__Exercise aim__.
The full set of entries below needs to be written out exactly.
── Task input
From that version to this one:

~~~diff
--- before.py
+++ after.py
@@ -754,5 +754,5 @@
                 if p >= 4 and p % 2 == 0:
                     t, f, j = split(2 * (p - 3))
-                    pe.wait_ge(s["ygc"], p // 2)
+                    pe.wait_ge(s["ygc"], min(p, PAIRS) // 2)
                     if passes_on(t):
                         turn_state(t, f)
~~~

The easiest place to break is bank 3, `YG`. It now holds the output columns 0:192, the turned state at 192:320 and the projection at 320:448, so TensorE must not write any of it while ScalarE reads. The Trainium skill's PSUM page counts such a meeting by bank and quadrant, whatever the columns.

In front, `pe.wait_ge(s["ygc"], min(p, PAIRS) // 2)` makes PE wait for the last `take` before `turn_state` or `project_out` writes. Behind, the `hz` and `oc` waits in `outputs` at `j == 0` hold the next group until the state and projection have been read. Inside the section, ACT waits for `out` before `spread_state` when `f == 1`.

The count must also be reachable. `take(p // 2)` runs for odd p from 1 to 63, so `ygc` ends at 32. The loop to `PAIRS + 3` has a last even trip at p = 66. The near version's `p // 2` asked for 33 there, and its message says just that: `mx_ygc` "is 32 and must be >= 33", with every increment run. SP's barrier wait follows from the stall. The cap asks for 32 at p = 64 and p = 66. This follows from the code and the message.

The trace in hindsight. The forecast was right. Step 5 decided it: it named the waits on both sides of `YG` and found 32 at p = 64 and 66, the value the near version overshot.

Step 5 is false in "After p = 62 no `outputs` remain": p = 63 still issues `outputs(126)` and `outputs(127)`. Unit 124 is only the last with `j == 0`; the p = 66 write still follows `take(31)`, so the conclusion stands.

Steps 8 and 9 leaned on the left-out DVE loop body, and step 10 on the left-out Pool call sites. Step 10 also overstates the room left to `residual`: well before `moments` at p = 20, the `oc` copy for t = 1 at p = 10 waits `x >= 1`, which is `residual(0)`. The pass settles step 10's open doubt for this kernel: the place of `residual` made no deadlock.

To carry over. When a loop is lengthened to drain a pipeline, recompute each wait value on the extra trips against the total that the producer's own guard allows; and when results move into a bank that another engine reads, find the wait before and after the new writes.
────
__Answer for the task__.
From that version to this one:

~~~diff
--- before.py
+++ after.py
@@ -754,5 +754,5 @@
                 if p >= 4 and p % 2 == 0:
                     t, f, j = split(2 * (p - 3))
-                    pe.wait_ge(s["ygc"], p // 2)
+                    pe.wait_ge(s["ygc"], min(p, PAIRS) // 2)
                     if passes_on(t):
                         turn_state(t, f)
~~~

The easiest place to break is bank 3, `YG`. It now holds the output columns 0:192, the turned state at 192:320 and the projection at 320:448, so TensorE must not write any of it while ScalarE reads. The Trainium skill's PSUM page counts such a meeting by bank and quadrant, whatever the columns.

In front, `pe.wait_ge(s["ygc"], min(p, PAIRS) // 2)` makes PE wait for the last `take` before `turn_state` or `project_out` writes. Behind, the `hz` and `oc` waits in `outputs` at `j == 0` hold the next group until the state and projection have been read. Inside the section, ACT waits for `out` before `spread_state` when `f == 1`.

The count must also be reachable. `take(p // 2)` runs for odd p from 1 to 63, so `ygc` ends at 32. The loop to `PAIRS + 3` has a last even trip at p = 66. The near version's `p // 2` asked for 33 there, and its message says just that: `mx_ygc` "is 32 and must be >= 33", with every increment run. SP's barrier wait follows from the stall. The cap asks for 32 at p = 64 and p = 66. This follows from the code and the message.

The trace in hindsight. The forecast was right. Step 5 decided it: it named the waits on both sides of `YG` and found 32 at p = 64 and 66, the value the near version overshot.

Step 5 is false in "After p = 62 no `outputs` remain": p = 63 still issues `outputs(126)` and `outputs(127)`. Unit 124 is only the last with `j == 0`; the p = 66 write still follows `take(31)`, so the conclusion stands.

Steps 8 and 9 leaned on the left-out DVE loop body, and step 10 on the left-out Pool call sites. Step 10 also overstates the room left to `residual`: well before `moments` at p = 20, the `oc` copy for t = 1 at p = 10 waits `x >= 1`, which is `residual(0)`. The pass settles step 10's open doubt for this kernel: the place of `residual` made no deadlock.

To carry over. When a loop is lengthened to drain a pipeline, recompute each wait value on the extra trips against the total that the producer's own guard allows; and when results move into a bank that another engine reads, find the wait before and after the new writes.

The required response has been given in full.